US 12,242,710 B2
Natural language processing system and method for documents
Nicholas E. Vandivere, Spring, TX (US); and Michael B. Kuykendall, Spring, TX (US)
Assigned to Thomson Reuters Enterprise Centre GmbH, Zug (CH)
Filed by Thomson Reuters Enterprise Centre GmbH, Zug (CH)
Filed on Dec. 15, 2023, as Appl. No. 18/541,901.
Application 18/541,901 is a continuation of application No. 17/545,662, filed on Dec. 8, 2021, granted, now 11,861,143.
Application 17/545,662 is a continuation of application No. 15/887,689, filed on Feb. 2, 2018, granted, now 11,226,720, issued on Jan. 18, 2022.

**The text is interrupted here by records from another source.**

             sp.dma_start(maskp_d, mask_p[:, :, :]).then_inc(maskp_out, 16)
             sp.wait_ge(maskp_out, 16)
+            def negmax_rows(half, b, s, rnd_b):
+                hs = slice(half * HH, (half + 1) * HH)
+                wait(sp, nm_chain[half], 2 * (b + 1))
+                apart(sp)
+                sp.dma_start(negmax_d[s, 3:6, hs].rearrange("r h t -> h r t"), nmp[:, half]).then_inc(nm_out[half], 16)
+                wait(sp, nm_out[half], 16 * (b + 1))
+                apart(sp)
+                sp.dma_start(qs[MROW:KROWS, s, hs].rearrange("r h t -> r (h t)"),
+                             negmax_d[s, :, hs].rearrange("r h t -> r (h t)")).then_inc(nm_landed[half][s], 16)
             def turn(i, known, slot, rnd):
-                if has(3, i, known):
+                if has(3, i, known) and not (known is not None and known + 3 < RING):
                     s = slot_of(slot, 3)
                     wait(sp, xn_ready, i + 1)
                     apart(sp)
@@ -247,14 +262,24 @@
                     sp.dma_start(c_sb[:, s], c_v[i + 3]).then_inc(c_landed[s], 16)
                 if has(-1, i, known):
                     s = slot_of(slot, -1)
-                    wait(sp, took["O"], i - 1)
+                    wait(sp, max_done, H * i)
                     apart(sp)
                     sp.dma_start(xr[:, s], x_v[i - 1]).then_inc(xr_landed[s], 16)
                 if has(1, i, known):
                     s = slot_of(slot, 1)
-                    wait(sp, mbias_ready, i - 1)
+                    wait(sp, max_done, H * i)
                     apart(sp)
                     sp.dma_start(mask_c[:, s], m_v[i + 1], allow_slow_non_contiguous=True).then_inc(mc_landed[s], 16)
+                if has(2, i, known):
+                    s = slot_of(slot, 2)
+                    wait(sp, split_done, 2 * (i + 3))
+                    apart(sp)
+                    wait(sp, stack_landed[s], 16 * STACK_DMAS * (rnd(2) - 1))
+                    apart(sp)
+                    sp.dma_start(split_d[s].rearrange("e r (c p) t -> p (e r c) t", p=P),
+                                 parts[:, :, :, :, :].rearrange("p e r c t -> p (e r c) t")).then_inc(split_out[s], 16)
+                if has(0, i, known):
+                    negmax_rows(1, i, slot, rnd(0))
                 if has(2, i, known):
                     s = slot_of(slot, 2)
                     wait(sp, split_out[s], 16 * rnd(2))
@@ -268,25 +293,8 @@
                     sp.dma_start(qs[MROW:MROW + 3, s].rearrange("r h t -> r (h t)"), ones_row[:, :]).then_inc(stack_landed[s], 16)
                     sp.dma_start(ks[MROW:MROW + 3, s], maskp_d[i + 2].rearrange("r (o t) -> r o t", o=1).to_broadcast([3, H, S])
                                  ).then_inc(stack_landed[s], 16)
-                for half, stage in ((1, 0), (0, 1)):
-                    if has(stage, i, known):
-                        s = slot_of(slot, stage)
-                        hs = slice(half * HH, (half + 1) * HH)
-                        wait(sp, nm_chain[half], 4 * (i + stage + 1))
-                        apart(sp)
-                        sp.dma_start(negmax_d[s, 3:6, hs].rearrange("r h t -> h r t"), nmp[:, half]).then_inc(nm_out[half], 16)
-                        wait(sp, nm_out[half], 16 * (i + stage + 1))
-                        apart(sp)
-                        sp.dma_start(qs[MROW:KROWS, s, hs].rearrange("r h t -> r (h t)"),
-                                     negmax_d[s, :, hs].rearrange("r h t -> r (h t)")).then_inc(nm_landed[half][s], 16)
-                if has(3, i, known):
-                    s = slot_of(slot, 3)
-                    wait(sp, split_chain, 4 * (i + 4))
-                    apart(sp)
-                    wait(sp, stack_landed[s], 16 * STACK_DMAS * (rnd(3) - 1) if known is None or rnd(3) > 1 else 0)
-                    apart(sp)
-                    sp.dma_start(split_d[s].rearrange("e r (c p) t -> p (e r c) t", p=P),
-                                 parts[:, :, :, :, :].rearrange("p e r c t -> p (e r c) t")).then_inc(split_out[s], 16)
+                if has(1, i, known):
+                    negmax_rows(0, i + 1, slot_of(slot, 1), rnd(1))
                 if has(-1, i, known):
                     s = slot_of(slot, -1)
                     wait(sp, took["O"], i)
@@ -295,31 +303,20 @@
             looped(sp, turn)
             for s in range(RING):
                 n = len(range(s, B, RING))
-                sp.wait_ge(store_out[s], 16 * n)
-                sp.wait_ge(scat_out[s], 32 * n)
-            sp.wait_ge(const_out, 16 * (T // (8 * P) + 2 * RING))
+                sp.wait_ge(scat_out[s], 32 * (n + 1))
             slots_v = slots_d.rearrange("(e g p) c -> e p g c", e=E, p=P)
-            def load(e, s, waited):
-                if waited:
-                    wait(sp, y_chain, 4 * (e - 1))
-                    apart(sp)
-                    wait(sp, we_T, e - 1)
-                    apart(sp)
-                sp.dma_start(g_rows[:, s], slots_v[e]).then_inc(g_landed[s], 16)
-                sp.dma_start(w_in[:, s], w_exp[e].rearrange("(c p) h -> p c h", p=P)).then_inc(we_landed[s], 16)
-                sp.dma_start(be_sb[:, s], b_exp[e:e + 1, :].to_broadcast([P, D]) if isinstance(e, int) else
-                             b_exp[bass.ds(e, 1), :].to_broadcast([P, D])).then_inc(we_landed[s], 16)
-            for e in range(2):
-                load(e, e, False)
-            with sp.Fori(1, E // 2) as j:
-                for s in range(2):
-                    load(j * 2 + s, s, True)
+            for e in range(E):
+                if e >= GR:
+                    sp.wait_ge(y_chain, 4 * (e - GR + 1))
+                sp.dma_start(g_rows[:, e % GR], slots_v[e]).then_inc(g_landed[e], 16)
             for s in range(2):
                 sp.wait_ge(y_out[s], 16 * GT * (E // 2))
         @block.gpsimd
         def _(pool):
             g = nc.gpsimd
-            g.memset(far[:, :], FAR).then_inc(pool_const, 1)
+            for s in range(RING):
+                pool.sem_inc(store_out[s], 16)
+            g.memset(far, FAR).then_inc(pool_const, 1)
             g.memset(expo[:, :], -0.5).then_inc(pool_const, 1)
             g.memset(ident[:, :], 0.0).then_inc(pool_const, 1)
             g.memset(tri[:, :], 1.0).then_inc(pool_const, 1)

Claims priority of provisional application 62/584,527, filed on Nov. 10, 2017.
Claims priority of provisional application 62/573,542, filed on Oct. 17, 2017.
Claims priority of provisional application 62/454,648, filed on Feb. 3, 2017.

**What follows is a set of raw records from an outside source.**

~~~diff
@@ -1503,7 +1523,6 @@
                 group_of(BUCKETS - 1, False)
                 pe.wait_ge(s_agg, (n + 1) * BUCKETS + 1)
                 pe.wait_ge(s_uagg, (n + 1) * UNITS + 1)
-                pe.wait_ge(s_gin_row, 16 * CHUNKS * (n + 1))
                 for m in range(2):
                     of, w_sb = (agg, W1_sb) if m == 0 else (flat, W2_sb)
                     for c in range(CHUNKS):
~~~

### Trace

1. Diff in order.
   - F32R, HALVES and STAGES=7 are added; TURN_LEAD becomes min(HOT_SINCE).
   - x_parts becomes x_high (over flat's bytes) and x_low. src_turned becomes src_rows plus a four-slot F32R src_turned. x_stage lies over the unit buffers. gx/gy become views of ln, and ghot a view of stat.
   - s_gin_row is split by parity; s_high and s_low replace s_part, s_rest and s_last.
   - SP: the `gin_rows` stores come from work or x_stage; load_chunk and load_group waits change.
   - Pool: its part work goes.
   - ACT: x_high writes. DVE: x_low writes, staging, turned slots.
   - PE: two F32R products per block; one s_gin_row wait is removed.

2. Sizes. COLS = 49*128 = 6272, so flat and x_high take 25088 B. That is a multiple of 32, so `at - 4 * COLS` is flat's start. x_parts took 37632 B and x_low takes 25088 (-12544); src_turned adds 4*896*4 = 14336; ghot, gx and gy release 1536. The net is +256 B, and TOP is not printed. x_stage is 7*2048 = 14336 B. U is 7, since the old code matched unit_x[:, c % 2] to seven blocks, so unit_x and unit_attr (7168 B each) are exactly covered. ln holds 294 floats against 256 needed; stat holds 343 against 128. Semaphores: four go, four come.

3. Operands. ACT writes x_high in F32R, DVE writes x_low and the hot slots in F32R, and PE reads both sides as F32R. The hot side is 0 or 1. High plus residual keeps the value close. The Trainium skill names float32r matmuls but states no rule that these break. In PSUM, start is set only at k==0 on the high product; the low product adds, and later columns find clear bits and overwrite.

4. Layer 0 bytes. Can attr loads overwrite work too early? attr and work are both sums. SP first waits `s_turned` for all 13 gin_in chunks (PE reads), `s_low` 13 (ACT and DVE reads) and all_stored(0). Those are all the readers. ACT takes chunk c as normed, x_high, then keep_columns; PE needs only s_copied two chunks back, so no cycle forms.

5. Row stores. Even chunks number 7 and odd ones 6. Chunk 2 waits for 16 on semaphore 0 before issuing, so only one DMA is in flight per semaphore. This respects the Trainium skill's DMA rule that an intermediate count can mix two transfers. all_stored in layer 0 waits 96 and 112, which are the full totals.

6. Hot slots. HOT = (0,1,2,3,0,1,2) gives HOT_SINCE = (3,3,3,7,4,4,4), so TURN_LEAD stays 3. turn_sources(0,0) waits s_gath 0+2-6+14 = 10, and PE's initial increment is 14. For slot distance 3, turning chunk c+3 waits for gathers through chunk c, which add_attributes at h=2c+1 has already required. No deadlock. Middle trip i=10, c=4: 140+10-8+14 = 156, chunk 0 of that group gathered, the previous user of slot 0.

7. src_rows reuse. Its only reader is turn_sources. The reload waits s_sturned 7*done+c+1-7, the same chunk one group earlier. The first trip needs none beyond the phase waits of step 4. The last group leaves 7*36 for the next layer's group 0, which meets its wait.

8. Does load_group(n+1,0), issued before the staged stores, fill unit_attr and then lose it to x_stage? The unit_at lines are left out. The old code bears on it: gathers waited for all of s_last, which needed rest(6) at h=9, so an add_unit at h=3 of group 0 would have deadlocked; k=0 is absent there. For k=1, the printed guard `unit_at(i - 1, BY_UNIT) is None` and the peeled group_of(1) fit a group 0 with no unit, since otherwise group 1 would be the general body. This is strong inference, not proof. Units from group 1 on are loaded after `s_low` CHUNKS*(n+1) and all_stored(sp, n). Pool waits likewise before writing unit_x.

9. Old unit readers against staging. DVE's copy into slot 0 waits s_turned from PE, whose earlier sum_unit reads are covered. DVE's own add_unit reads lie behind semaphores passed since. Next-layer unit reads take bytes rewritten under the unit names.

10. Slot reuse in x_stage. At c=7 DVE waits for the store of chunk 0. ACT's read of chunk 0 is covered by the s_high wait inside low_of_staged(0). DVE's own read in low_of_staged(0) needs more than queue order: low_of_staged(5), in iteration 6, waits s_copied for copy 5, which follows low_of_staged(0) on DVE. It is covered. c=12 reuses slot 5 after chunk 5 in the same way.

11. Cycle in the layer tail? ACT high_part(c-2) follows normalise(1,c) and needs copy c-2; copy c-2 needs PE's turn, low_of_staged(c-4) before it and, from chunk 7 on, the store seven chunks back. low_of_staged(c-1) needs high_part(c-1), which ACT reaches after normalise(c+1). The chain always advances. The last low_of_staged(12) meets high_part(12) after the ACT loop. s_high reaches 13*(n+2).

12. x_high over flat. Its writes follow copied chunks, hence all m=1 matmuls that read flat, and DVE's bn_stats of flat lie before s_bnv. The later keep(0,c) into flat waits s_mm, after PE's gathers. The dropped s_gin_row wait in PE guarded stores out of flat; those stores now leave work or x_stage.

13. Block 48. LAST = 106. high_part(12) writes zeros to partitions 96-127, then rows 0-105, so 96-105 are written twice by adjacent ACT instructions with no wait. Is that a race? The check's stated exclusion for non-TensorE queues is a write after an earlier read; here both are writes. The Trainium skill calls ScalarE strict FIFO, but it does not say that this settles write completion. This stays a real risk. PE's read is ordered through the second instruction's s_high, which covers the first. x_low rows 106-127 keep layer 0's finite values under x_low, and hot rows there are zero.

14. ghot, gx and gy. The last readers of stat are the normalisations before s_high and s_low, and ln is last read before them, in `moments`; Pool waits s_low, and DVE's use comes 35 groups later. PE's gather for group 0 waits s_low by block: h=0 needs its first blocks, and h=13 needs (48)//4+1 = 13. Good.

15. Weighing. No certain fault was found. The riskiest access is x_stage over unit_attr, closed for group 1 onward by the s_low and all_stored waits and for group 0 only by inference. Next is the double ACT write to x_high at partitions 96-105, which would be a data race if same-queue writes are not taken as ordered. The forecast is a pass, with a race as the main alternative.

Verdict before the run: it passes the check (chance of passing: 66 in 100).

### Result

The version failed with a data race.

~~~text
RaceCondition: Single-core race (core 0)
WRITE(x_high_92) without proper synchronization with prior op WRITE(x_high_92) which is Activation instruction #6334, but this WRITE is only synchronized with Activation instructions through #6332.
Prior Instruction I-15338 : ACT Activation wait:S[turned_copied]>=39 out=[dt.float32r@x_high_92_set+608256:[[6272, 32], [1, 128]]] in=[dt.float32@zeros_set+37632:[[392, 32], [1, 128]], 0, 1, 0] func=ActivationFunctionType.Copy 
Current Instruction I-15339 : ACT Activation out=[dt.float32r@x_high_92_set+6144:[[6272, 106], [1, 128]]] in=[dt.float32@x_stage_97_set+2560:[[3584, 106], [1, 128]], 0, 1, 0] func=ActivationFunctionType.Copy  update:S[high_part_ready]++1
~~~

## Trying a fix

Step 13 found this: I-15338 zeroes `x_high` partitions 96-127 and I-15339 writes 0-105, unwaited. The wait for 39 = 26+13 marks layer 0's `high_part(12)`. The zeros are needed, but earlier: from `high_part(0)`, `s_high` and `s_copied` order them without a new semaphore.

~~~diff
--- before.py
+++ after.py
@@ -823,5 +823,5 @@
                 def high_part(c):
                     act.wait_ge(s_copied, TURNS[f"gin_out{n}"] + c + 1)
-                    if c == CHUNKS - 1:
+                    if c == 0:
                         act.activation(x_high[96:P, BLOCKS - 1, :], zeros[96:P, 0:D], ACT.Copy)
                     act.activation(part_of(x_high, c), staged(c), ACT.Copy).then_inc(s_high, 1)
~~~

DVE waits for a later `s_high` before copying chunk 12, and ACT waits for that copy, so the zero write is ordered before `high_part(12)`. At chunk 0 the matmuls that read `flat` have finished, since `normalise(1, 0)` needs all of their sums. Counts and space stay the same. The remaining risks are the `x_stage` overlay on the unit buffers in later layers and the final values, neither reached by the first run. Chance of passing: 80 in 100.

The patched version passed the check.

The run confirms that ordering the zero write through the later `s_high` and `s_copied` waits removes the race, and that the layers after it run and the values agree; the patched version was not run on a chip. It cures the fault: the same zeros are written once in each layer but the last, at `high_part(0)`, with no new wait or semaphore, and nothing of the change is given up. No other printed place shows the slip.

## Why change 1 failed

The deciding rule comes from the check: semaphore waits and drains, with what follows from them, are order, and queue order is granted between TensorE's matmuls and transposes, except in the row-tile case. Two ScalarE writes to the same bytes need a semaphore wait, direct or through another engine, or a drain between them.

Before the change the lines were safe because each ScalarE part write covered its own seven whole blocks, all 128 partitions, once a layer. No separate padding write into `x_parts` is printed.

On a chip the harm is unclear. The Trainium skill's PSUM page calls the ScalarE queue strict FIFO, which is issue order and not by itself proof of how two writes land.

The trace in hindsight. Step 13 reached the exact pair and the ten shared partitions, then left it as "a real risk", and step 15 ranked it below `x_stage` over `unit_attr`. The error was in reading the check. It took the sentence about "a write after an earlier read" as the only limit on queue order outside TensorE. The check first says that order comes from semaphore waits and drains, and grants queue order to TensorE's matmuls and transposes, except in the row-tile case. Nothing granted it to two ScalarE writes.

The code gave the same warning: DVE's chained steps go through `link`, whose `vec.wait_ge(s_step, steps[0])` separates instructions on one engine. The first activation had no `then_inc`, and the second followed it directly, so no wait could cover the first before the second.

Prior Publication US 2024/0111396 A1, Apr. 4, 2024
This patent is subject to a terminal disclaimer.
Int. Cl. G06F 3/0482 (2013.01); G06F 3/0484 (2022.01); G06F 16/93 (2019.01); G06F 40/106 (2020.01); G06F 40/30 (2020.01); G06N 20/00 (2019.01)

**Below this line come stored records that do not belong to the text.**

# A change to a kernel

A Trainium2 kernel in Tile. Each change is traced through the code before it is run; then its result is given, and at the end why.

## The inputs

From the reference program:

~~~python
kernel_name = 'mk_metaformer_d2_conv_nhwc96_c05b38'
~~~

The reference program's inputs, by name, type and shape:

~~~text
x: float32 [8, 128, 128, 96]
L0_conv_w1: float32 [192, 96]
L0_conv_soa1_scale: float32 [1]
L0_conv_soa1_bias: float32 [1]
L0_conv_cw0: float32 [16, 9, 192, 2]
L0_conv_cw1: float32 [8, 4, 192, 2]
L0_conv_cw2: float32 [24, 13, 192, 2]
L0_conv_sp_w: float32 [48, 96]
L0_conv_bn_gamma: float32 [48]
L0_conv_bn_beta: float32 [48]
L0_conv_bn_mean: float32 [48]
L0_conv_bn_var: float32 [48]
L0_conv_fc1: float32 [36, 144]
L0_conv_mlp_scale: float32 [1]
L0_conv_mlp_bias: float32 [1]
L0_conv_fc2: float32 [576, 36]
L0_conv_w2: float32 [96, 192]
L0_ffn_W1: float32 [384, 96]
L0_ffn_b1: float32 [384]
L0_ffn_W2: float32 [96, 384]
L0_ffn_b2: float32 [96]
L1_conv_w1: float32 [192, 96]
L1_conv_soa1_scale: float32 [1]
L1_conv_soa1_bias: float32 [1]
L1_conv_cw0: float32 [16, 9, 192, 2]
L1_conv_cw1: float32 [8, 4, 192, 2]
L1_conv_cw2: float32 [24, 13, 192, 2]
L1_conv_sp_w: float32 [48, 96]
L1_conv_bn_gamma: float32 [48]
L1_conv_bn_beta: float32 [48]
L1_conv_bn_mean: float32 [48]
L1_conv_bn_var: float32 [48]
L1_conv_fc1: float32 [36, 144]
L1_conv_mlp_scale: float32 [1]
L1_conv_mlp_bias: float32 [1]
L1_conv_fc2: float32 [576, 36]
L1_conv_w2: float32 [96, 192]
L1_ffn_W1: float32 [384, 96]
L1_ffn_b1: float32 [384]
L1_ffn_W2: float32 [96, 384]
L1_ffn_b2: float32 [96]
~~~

CPC G06F 3/0482 (2013.01) [G06F 3/0484 (2013.01); G06F 16/93 (2019.01); G06F 40/106 (2020.01); G06F 40/30 (2020.01); G06N 20/00 (2019.01)] 20 Claims
OG exemplary drawing
 
1. A method for categorizing electronic documents, the method comprising:
receiving, by a processor, a plurality of electronic documents;
associating, by a plurality of trained machine learning models comprising a paragraph model trained to identify one or more categories associated with paragraphs of text and a sentence model trained to identify one or more subcategories of the one or more categories associated with sentences of text, a category and a subcategory for each of the plurality of electronic documents, the one or more categories corresponding to conceptual context of a content of the text;
identifying, by the processor, a conflict between a category and a subcategory associated with a first document of the plurality of electronic documents and a category and a subcategory associated with a second document of the plurality of documents;
removing, based on the identified conflict, an association of the category and the subcategory from the first document of the plurality of electronic documents; and
generating a graphical user interface comprising a navigable document image of the first document and the second document and a list of the associated category and the subcategory within the image of the first document and the second document.